Apple Silicon Support
--------------------

MacVim's binary release now fully supports Apple Silicon! If you have an
M1 Mac you should notice MacVim being more snappy and smoother. #1150

If you would like to (e.g. if you only installed Python 3 in Rosetta and
use plugins that use Python), you could run MacVim under Rosetta.

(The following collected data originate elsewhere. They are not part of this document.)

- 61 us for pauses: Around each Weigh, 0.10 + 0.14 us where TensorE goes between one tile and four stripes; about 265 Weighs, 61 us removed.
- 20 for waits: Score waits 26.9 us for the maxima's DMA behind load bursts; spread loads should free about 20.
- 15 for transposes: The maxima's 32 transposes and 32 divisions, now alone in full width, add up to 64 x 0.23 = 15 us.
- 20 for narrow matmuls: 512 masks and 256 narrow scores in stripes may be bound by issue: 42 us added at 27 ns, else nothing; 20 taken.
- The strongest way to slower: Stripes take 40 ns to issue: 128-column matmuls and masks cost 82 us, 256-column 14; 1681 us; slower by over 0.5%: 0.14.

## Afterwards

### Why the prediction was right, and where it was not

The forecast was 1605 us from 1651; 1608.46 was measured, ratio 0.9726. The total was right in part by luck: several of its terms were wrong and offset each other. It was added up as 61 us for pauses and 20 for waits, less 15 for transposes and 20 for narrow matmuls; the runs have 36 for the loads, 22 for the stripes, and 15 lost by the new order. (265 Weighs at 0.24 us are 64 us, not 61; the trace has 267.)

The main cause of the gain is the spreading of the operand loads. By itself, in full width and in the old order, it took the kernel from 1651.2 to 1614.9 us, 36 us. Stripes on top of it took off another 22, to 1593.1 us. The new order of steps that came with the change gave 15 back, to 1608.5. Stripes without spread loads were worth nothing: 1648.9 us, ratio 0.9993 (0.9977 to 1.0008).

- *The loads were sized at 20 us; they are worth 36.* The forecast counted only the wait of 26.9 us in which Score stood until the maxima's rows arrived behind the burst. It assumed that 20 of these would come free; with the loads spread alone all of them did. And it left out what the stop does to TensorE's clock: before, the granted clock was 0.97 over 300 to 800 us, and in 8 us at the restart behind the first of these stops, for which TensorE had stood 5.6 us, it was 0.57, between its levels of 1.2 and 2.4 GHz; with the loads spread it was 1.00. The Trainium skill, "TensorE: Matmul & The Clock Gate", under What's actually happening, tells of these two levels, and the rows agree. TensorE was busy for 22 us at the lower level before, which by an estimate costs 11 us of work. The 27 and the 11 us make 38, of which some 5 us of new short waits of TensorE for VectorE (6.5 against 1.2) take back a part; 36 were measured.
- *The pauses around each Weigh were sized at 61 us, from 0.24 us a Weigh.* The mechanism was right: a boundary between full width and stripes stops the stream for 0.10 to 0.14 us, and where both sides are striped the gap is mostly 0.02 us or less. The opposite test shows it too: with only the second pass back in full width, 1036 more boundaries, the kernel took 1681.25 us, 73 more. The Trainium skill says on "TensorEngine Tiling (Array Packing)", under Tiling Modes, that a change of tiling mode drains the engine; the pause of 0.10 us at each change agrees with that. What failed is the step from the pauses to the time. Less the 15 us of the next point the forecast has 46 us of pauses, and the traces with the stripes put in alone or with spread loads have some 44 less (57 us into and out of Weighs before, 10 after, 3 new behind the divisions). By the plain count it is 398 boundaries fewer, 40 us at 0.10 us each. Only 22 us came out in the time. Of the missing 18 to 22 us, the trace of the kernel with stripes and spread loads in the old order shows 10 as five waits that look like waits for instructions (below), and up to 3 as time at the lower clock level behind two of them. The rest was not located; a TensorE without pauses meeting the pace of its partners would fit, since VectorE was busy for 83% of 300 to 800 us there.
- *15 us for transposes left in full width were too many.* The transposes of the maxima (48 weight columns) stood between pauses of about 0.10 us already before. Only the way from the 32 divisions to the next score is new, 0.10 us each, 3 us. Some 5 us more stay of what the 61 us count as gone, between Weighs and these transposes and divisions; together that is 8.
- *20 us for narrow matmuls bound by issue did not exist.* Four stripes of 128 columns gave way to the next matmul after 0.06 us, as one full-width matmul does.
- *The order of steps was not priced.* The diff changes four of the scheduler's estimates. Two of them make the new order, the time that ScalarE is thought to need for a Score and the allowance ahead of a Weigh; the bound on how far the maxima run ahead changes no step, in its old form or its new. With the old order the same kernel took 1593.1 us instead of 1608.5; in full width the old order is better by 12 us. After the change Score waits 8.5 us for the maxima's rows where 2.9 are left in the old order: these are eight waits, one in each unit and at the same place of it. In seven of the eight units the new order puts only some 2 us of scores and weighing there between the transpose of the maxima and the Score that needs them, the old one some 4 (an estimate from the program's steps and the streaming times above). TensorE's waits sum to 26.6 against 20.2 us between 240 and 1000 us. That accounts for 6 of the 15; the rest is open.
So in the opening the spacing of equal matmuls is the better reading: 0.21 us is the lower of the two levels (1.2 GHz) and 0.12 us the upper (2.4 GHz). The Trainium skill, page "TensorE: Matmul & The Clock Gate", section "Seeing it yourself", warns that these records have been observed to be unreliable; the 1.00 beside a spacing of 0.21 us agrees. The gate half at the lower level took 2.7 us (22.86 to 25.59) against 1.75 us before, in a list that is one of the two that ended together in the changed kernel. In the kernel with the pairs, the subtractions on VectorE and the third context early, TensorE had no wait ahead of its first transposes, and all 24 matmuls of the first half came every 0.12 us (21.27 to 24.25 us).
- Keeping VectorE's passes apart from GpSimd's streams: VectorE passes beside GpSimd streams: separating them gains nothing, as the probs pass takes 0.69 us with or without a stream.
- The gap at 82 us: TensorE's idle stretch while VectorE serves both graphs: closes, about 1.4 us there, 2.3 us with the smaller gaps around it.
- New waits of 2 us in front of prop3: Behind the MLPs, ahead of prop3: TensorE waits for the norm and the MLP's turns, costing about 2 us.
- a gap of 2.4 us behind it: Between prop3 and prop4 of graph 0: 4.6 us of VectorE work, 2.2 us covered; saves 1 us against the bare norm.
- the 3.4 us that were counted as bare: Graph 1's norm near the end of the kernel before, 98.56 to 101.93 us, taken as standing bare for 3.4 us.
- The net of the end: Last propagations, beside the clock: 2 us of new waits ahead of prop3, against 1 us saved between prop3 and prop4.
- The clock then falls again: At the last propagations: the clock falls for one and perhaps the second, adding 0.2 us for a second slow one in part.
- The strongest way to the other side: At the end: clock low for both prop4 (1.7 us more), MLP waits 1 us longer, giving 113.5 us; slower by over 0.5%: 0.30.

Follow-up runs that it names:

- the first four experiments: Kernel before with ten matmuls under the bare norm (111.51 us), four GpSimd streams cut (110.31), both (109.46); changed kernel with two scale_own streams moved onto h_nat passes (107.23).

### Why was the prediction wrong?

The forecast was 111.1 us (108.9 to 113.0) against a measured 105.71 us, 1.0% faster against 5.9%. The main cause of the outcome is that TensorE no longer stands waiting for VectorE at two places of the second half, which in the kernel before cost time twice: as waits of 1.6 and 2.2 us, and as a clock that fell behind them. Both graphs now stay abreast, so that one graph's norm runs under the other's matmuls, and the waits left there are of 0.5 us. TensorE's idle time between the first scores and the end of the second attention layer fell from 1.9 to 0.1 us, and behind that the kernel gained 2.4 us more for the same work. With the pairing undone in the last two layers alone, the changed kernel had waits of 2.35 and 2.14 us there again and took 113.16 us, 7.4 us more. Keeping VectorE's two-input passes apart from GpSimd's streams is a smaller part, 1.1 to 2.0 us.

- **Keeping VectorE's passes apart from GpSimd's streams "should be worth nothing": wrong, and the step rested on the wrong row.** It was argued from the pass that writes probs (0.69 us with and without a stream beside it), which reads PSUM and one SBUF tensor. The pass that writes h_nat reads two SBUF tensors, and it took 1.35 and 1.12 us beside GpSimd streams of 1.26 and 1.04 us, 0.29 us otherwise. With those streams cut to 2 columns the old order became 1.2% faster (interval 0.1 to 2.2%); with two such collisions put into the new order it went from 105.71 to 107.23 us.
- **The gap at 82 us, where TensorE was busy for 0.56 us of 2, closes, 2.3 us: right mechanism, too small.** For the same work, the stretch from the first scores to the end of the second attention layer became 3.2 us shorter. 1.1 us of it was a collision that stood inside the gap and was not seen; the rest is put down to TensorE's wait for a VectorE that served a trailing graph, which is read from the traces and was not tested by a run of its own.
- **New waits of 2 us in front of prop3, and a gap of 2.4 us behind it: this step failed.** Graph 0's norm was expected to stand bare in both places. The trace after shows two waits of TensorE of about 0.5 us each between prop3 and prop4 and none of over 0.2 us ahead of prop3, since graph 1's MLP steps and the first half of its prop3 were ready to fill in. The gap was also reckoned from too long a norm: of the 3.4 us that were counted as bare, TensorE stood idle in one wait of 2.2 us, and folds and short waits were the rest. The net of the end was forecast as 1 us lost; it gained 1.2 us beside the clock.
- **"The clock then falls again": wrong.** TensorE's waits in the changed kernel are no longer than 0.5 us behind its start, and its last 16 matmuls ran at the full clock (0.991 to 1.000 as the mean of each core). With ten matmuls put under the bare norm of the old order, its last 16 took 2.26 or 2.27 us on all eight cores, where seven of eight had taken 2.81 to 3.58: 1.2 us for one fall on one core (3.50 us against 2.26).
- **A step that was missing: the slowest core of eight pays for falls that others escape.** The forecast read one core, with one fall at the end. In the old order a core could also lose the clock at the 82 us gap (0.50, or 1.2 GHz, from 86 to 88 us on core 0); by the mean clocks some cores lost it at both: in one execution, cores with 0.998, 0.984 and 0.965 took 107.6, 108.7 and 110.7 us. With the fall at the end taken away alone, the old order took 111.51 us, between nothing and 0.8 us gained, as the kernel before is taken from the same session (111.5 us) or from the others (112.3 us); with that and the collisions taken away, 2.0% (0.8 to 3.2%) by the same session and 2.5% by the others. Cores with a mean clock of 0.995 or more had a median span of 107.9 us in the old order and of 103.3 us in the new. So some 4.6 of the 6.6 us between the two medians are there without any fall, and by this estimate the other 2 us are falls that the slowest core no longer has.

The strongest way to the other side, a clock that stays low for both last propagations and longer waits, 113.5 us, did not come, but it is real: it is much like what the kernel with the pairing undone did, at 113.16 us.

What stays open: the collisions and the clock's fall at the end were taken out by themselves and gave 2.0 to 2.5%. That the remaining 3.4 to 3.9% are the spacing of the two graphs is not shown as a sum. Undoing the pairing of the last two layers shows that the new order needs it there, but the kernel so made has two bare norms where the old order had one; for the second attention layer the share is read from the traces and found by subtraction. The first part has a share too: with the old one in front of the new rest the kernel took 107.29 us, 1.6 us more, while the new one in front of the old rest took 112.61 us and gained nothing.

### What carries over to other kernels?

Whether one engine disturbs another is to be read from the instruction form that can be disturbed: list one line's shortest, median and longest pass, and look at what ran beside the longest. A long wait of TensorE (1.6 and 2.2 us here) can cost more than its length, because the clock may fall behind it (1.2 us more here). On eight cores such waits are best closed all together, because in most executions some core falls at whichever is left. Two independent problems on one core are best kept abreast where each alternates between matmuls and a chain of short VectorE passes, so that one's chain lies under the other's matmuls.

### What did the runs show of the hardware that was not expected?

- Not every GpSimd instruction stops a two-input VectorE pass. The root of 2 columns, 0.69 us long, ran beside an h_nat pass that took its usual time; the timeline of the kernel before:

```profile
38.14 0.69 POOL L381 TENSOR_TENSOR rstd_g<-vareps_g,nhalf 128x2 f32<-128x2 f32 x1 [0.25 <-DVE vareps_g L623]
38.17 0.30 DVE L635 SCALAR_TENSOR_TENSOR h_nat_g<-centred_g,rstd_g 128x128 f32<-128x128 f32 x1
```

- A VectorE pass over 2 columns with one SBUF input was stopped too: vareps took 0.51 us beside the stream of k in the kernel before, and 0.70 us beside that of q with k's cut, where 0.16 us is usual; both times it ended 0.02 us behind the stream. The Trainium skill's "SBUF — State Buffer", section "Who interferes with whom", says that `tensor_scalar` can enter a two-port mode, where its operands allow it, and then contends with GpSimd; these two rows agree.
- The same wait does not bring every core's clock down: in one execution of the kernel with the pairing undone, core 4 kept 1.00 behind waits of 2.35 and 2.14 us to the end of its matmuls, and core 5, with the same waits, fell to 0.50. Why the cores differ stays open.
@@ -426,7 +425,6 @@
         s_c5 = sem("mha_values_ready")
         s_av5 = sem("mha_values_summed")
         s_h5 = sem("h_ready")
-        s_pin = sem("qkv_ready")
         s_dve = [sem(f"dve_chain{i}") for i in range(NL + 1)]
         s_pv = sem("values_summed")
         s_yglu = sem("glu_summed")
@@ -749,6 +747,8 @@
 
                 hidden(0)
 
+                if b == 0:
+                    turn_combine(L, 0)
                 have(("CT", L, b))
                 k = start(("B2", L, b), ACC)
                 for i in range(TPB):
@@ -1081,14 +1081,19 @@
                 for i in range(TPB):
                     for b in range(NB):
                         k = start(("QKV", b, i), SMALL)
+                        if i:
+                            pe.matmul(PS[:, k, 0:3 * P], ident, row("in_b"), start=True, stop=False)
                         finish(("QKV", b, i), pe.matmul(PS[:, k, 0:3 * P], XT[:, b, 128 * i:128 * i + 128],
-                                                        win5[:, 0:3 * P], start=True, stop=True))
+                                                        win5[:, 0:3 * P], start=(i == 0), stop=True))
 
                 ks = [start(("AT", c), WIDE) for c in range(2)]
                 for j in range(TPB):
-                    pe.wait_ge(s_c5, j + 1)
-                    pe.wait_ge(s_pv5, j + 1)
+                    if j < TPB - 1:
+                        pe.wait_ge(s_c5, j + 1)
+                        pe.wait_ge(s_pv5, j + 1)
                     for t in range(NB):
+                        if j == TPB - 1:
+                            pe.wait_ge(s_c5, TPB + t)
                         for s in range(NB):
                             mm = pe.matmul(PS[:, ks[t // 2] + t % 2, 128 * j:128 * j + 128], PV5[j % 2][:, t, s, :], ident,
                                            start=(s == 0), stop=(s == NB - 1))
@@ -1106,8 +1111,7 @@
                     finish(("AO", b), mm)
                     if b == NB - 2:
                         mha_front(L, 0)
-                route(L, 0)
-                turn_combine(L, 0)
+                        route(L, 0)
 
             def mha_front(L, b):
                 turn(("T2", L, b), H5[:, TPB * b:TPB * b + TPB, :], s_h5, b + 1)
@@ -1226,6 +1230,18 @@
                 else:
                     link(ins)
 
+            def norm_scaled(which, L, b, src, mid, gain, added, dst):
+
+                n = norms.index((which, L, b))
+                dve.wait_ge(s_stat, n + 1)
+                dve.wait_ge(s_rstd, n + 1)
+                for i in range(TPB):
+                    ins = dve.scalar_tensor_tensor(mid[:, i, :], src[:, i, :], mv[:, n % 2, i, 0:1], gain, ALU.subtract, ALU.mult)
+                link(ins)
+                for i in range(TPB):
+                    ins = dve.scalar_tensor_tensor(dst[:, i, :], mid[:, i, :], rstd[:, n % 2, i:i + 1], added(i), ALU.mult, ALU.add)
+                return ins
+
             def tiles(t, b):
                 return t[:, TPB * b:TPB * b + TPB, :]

You
could use `:version` while in MacVim to tell whether you are running in
Rosetta / Intel or Apple Silicon by seeing whether it says x86_64 or
arm64. (Vim 8.2.2174)

If you rely on Python/Ruby/Lua integration, note that previously MacVim
by default searches the `/usr/local/` path for installed language
runtimes. With this release, MacVim will still search those folders
under Intel / x86-64 builds, but under Apple Silicon / M1, MacVim will
search under `/opt/homebrew/` instead, which is the default folder for
Homebrew under Apple Silicon. If you don't use Homebrew, or installed
language runtimes under other folders, you would need to set
`python3dll`/`luadll`/`rubydll` in your vimrc.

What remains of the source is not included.